1.3 Tabla Periódica

Overview of the Periodic Table

Introduction to Dmitri Mendeleev

• The video begins with an introduction to Dmitri Mendeleev, recognized as the father of the periodic table.

• In 1869, Mendeleev published a table of elements arranged by increasing atomic mass and discovered the periodicity of elements.

Development of Atomic Number

• In 1913, Henry Moseley determined the number of protons in each element, leading to the concept of atomic number.

• Elements are now organized by increasing atomic numbers rather than atomic masses, which is crucial for understanding modern periodic tables.

Structure of the Periodic Table

• The periodic table consists of periods (rows) indicating energy levels and groups (columns) representing valence electrons.

• For example, magnesium in group 2A has 2 valence electrons; chlorine in group 7A has 7 valence electrons.

Groups and Families in the Periodic Table

Classification of Groups

• Each group in the periodic table has a specific name:

• Group 1A: Alkali metals

• Group 2A: Alkaline earth metals

• Group 3A: Boron family

• Group 4A: Carbon family

• Group 5A: Nitrogen family

• Group 6A: Oxygen family

• Group 7A: Halogens

• Group 8A: Noble gases.

Focus on Representative Elements

• The video emphasizes studying group A (representative elements), while group B (transition elements) will not be covered extensively.

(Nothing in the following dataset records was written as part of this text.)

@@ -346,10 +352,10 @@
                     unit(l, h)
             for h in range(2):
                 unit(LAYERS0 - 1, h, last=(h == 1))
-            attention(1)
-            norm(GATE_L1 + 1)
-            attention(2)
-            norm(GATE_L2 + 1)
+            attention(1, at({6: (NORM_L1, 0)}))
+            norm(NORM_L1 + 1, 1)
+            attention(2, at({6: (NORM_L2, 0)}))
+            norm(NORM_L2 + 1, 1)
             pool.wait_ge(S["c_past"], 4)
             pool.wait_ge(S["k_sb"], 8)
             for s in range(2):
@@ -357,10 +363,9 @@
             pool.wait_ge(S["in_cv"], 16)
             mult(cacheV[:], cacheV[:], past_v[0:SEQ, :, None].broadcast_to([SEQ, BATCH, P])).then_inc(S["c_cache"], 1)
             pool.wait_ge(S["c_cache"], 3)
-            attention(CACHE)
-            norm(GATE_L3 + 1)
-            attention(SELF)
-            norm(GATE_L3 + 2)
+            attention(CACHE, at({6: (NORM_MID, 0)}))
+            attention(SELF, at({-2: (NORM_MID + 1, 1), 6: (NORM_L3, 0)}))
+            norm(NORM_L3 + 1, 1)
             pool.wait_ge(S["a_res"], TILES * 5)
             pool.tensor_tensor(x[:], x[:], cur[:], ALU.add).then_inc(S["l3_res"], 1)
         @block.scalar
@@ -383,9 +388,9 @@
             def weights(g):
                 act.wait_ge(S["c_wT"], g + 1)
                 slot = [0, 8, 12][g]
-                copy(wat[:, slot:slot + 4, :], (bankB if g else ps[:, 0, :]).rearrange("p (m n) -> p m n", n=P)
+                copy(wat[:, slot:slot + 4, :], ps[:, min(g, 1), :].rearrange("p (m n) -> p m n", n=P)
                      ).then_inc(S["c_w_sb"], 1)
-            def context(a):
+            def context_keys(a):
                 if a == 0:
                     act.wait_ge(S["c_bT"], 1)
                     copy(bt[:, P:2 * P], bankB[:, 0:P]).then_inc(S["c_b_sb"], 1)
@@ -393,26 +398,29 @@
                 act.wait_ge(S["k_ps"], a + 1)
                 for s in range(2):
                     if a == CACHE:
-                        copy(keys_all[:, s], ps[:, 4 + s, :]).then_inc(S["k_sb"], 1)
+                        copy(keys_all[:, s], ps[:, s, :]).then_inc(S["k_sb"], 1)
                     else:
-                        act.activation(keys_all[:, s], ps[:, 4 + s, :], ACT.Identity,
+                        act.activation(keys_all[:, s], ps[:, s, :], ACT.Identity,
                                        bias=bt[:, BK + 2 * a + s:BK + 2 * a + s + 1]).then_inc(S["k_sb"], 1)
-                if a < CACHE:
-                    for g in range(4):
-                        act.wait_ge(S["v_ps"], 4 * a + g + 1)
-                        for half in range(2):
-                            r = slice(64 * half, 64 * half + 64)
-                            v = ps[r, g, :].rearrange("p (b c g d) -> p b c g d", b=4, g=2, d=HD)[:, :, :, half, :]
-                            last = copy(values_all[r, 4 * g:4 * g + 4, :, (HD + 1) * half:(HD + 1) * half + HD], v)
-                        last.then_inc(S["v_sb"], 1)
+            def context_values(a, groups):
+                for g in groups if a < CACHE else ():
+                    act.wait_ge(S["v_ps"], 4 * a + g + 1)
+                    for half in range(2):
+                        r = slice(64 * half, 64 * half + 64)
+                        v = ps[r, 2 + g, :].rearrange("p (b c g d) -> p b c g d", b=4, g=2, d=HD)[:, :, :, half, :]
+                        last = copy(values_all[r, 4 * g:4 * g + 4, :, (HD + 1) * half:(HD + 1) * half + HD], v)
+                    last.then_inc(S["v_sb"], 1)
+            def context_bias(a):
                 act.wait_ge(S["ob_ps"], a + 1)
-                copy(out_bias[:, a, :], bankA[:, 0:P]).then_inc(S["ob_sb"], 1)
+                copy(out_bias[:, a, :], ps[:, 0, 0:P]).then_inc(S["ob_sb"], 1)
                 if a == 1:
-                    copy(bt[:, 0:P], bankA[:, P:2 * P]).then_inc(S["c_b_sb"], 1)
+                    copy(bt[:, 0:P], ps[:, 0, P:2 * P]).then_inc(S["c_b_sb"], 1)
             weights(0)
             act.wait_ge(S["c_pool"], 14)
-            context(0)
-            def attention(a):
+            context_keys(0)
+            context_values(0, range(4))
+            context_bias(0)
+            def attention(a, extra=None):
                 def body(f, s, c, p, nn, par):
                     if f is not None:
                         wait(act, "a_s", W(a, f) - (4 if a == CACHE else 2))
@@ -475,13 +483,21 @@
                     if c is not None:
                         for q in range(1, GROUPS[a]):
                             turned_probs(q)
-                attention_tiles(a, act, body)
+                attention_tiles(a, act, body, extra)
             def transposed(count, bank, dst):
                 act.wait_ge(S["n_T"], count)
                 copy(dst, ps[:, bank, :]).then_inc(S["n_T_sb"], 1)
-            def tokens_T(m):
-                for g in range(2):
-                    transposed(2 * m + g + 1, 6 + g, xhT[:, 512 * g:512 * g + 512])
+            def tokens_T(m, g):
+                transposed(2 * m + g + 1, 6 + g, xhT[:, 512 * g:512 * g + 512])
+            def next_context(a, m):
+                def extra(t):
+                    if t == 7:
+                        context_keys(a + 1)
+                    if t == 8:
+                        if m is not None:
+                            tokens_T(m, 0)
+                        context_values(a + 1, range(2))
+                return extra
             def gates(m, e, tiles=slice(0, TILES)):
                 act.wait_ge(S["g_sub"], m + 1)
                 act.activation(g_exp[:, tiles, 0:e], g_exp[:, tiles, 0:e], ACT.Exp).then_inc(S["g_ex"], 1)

Energy Levels and Orbitals

Sublevels and Electron Capacity

• The periodic table is divided into four blocks based on sublevels:

• s block can hold up to 2 electrons,

• p block can hold up to 6 electrons,

• d block can hold up to 10 electrons,

• f block can hold up to 14 electrons.

Metals vs. Nonmetals

Classification by Properties

• Jake von Berzelius classified elements into metals and nonmetals; this video expands on that classification including metalloids.

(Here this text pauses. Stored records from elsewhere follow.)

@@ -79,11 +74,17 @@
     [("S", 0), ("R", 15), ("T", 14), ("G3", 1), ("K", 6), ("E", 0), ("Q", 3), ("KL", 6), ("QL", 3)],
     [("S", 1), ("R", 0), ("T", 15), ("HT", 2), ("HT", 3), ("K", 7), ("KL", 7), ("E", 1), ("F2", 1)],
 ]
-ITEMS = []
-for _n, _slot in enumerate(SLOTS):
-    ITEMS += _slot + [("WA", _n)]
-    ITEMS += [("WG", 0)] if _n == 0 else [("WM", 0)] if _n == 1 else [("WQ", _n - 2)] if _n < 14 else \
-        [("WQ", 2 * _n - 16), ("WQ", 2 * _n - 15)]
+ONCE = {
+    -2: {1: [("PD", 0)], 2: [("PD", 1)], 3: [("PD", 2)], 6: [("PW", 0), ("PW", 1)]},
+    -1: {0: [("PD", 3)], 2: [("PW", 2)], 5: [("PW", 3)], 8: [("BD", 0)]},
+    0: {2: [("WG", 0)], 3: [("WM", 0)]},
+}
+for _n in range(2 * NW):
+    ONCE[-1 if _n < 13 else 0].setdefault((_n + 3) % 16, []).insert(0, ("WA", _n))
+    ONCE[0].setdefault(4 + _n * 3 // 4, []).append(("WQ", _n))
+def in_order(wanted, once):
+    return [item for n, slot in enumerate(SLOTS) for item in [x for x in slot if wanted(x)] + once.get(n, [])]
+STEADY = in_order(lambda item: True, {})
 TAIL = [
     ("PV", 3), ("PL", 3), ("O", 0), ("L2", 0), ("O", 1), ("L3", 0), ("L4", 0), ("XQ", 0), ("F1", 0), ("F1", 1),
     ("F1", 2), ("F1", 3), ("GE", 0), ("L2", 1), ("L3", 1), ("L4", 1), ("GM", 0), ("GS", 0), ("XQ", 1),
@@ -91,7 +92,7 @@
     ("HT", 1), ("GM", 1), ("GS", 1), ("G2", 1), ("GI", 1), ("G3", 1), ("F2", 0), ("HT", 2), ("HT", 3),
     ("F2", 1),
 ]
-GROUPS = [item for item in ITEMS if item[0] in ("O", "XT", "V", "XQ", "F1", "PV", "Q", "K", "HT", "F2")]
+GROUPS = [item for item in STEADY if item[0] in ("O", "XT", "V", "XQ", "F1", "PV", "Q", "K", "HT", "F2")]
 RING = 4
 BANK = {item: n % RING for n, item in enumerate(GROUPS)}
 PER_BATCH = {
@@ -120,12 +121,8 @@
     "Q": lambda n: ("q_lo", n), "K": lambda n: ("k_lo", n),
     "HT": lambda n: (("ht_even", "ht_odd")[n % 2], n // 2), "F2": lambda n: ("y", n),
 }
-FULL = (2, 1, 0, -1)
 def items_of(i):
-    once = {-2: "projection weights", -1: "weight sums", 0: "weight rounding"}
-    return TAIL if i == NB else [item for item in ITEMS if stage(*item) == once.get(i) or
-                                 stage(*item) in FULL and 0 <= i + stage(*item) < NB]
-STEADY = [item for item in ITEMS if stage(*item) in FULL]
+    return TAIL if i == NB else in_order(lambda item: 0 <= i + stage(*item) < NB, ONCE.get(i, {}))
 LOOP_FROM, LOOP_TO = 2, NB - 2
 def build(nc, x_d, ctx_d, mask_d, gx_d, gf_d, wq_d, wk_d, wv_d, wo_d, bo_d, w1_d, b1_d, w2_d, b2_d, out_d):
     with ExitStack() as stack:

• Metalloids include boron, silicon, germanium, arsenic, antimony, tellurium, and polonium.

Trends in Metallic Character

• Metallic character increases from right to left across a period and from top to bottom within a group. For instance:

• Potassium has high metallic character in period four.

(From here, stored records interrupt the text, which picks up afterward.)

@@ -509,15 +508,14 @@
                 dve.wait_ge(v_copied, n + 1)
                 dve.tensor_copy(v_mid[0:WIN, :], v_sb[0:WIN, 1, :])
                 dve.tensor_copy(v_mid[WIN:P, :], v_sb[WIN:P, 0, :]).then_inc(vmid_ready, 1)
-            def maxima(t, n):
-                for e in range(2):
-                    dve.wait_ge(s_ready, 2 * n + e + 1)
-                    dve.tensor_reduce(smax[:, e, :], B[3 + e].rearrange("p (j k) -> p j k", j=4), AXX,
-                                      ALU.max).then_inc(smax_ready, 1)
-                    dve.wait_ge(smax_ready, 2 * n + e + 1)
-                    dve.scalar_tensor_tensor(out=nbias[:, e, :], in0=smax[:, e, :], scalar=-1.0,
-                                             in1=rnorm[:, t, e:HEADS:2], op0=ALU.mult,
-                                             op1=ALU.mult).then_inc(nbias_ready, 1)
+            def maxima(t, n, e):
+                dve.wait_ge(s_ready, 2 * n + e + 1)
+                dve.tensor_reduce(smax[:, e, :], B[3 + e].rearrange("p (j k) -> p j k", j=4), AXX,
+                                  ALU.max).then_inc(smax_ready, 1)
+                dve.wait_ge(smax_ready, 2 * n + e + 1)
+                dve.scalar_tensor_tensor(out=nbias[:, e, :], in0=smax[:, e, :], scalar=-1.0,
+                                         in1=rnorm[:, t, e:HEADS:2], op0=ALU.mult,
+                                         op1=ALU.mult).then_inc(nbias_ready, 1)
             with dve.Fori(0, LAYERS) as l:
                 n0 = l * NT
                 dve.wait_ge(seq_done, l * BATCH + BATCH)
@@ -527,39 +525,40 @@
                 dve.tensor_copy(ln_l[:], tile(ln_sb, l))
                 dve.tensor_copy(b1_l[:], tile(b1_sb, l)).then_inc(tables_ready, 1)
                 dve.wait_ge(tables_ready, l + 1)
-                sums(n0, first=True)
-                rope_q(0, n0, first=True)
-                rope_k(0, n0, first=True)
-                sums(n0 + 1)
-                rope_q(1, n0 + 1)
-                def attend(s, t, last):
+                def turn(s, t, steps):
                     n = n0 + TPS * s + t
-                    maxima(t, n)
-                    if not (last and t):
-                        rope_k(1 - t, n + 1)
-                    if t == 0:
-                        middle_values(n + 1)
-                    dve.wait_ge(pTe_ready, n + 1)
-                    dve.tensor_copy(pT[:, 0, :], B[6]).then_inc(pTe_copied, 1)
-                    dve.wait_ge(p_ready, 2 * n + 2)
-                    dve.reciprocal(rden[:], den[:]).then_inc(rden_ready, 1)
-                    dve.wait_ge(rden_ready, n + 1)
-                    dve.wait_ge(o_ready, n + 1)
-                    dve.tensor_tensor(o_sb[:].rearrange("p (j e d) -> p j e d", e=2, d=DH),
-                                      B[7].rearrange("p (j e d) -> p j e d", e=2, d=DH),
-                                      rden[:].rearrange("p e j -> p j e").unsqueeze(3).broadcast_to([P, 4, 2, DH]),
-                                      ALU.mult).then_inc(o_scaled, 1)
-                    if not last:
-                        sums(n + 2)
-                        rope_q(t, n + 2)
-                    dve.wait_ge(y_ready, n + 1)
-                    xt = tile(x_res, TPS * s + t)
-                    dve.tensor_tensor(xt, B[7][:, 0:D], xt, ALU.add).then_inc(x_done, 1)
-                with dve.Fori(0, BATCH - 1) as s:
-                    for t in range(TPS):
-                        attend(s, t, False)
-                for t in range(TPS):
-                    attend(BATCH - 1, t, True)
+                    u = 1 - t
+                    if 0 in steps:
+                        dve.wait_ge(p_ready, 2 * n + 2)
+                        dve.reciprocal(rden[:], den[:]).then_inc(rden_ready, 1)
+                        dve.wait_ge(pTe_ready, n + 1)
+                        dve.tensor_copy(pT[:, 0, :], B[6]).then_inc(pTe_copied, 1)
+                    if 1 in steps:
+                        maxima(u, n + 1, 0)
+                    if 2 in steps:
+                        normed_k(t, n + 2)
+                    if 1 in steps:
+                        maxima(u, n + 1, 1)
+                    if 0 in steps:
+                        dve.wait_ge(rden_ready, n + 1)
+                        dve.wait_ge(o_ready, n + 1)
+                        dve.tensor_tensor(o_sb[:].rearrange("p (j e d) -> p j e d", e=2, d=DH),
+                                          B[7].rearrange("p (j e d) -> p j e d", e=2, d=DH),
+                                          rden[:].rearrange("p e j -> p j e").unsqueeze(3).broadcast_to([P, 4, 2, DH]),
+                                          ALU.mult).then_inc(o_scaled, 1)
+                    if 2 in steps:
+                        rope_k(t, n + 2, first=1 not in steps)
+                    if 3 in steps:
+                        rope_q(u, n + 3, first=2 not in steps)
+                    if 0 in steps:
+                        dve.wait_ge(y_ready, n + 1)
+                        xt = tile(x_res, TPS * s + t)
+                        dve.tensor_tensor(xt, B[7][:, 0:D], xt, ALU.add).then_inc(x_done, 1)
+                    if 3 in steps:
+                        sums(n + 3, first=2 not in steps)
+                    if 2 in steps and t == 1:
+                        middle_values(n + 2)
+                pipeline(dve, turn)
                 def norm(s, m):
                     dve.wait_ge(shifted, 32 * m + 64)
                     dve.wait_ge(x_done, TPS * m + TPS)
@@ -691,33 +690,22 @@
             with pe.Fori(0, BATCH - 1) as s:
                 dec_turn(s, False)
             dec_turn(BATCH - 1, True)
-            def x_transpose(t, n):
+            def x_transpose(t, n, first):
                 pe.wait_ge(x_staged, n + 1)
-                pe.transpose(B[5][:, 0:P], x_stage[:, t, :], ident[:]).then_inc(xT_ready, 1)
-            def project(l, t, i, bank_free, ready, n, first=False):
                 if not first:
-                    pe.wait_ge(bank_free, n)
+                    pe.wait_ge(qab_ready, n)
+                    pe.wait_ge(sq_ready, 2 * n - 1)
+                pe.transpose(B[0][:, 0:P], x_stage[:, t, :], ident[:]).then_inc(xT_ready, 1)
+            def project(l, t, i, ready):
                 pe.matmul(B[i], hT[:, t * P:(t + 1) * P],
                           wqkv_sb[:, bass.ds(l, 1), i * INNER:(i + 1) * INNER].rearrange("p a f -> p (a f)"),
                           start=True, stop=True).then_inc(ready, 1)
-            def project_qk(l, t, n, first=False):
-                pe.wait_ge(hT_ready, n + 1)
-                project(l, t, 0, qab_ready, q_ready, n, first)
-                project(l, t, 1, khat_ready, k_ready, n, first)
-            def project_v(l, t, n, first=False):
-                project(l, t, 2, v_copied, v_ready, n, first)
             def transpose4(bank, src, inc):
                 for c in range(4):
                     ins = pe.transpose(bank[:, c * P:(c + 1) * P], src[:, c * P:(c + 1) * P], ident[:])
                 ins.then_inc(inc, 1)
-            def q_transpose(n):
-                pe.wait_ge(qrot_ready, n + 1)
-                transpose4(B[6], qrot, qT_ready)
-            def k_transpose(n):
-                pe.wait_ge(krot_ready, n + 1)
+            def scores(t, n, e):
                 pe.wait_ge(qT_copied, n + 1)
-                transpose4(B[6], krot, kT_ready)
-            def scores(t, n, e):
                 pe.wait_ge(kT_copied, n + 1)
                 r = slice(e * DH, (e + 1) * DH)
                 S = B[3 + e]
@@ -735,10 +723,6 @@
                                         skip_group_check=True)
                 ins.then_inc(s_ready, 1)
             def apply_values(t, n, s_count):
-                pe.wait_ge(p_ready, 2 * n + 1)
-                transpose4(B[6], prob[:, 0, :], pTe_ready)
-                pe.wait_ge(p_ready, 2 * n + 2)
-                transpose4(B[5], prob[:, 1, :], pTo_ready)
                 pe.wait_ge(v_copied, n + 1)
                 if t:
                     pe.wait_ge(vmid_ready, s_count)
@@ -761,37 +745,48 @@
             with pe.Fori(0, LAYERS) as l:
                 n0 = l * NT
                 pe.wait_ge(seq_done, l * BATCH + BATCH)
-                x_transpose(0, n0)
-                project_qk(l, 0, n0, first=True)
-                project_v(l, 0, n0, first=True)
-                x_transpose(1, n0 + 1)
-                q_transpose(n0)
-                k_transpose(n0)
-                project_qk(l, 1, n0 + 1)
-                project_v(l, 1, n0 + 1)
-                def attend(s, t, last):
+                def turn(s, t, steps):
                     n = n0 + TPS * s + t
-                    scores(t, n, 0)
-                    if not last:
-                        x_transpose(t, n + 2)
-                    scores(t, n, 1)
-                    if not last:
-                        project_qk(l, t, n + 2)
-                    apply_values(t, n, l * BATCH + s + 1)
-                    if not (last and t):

• Francium exhibits high metallic character within group IA.

Properties of Metals and Nonmetals

Characteristics of Metals

• Metals are shiny (luster), malleable (can be shaped), ductile (can be drawn into wires).

• They have high melting/boiling points requiring significant energy for phase changes.

• Good conductors of heat/electricity located centrally/leftward on the periodic table.

Characteristics of Nonmetals

• Nonmetals lack luster; they are neither malleable nor ductile.

• They have low melting/boiling points compared to metals.

Understanding Periodic Properties of Elements

Characteristics of Nonmetals and Metalloids

• Nonmetals require low temperatures to exist and are poor conductors of heat and electricity, with hydrogen being an exception.

• These elements are located in the upper right corner of the periodic table and can either gain electrons (reduction) or lose electrons (oxidation).

• Metalloids exhibit properties characteristic of both metals and nonmetals.

Dmitri Mendeléyev: The Father of the Periodic Table

• Dmitri Mendeléyev is recognized for discovering the periodicity of elements by organizing them in increasing order of atomic mass.

Key Periodic Properties

Ionization Energy

• Ionization energy, also known as potential ionization, is defined as the energy required to remove the weakest electron from a neutral atom in gaseous state.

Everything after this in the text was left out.